News---America Aflame: How The Civil War Created a Nation Picked As Book of the Month by History News Network

America Aflame: How the Civil War Created a Nation, David Goldfield, Bloomsbury Press, 640 pages, notes, bibliography, index, 14 color illustrations, 20+ b/w illustrations, harcover, $35.00 {March 15,2011]

This sweeping, provocative history of America from the 1830s through Reconstruction has two grand themes. One is the importance of evangelical Protestantism, particularly in the North and within the Republican Party, in changing slavery from a political problem to an intractable moral issue that could only be settled by bloodshed. The second is the Civil War's transformation of America into a modern industrial nation with a powerful government and a commercial, scientific outlook, even as the postwar South stagnated in racism and backward-looking religiosity.
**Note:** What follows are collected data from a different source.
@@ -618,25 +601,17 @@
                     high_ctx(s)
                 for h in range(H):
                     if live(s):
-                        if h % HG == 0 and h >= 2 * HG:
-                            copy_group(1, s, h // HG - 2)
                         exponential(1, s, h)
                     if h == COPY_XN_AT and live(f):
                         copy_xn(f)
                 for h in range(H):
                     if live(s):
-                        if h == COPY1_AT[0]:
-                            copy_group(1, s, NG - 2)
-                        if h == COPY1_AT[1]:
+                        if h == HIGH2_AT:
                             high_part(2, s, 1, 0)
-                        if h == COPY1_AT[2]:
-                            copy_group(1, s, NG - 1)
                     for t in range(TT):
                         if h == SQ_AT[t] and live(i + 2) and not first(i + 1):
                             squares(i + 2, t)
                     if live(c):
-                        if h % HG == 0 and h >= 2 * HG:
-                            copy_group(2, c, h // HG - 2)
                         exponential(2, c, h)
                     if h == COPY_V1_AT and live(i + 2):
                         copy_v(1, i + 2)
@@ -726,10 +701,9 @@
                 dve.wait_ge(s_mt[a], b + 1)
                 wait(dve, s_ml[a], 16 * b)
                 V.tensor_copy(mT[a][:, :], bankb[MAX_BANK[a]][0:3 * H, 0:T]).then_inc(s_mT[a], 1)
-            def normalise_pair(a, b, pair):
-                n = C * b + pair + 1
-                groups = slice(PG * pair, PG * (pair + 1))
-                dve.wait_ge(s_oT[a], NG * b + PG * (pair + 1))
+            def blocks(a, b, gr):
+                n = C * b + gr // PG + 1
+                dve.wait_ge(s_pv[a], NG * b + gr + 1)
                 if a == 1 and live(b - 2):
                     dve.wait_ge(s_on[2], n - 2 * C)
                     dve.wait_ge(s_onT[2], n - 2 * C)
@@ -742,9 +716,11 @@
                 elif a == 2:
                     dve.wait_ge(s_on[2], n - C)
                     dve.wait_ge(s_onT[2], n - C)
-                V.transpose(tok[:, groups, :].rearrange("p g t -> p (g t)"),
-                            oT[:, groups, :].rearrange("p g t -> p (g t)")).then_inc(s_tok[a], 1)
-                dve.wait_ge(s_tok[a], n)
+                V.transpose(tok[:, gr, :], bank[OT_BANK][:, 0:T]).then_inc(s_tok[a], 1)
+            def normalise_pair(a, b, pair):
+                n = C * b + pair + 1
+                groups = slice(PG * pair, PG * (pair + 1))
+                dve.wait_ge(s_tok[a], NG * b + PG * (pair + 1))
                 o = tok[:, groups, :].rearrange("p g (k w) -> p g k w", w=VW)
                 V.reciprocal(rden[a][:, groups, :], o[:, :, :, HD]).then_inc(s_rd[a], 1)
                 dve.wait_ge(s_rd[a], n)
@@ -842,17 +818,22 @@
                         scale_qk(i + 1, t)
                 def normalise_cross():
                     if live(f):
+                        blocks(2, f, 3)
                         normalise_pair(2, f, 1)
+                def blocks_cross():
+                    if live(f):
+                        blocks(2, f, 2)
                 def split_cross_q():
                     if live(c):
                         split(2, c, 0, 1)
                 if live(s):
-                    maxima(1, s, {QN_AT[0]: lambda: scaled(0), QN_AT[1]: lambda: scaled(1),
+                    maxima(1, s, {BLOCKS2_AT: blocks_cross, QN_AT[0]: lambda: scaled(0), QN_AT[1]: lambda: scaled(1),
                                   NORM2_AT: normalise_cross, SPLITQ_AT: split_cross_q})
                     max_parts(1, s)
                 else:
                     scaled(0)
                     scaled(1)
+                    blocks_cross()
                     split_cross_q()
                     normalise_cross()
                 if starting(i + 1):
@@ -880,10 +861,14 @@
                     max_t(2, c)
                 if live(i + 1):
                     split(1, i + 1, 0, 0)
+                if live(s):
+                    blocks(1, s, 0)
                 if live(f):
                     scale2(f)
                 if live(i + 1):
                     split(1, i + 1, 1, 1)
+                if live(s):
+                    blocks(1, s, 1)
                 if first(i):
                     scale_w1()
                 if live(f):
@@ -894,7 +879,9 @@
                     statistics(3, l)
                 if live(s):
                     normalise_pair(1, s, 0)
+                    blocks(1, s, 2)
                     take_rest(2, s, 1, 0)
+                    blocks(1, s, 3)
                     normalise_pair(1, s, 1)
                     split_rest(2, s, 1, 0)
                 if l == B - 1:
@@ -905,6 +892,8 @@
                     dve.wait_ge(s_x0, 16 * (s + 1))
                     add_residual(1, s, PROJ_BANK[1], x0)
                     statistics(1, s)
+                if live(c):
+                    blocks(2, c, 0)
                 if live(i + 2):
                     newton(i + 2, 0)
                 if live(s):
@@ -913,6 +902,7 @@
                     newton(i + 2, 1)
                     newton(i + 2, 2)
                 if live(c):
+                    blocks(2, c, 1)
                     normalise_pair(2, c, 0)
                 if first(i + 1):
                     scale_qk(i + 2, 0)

UNC-Charlotte historian Goldfield, author of Still Fighting the Civil War, courts controversy by shifting more responsibility for the conflict to an activist North and away from intransigent slaveholders, whom he likens to Indians, Mexicans, and other targets viewed by white evangelical Northerners as "polluting" the spreading western frontier. Still, he presents a superb, stylishly written historical synthesis that insightfully foregrounds ideology, faith, and public mood The book is, the author writes, "neither pro-southern nor pro-northern," but rather "antiwar." Goldfield's narrative of the war proper is especially good, evoking the horror of the fighting and its impact on soldiers and civilians. The result is an ambitious, engrossing interpretation with new things to say about a much-studied conflagration.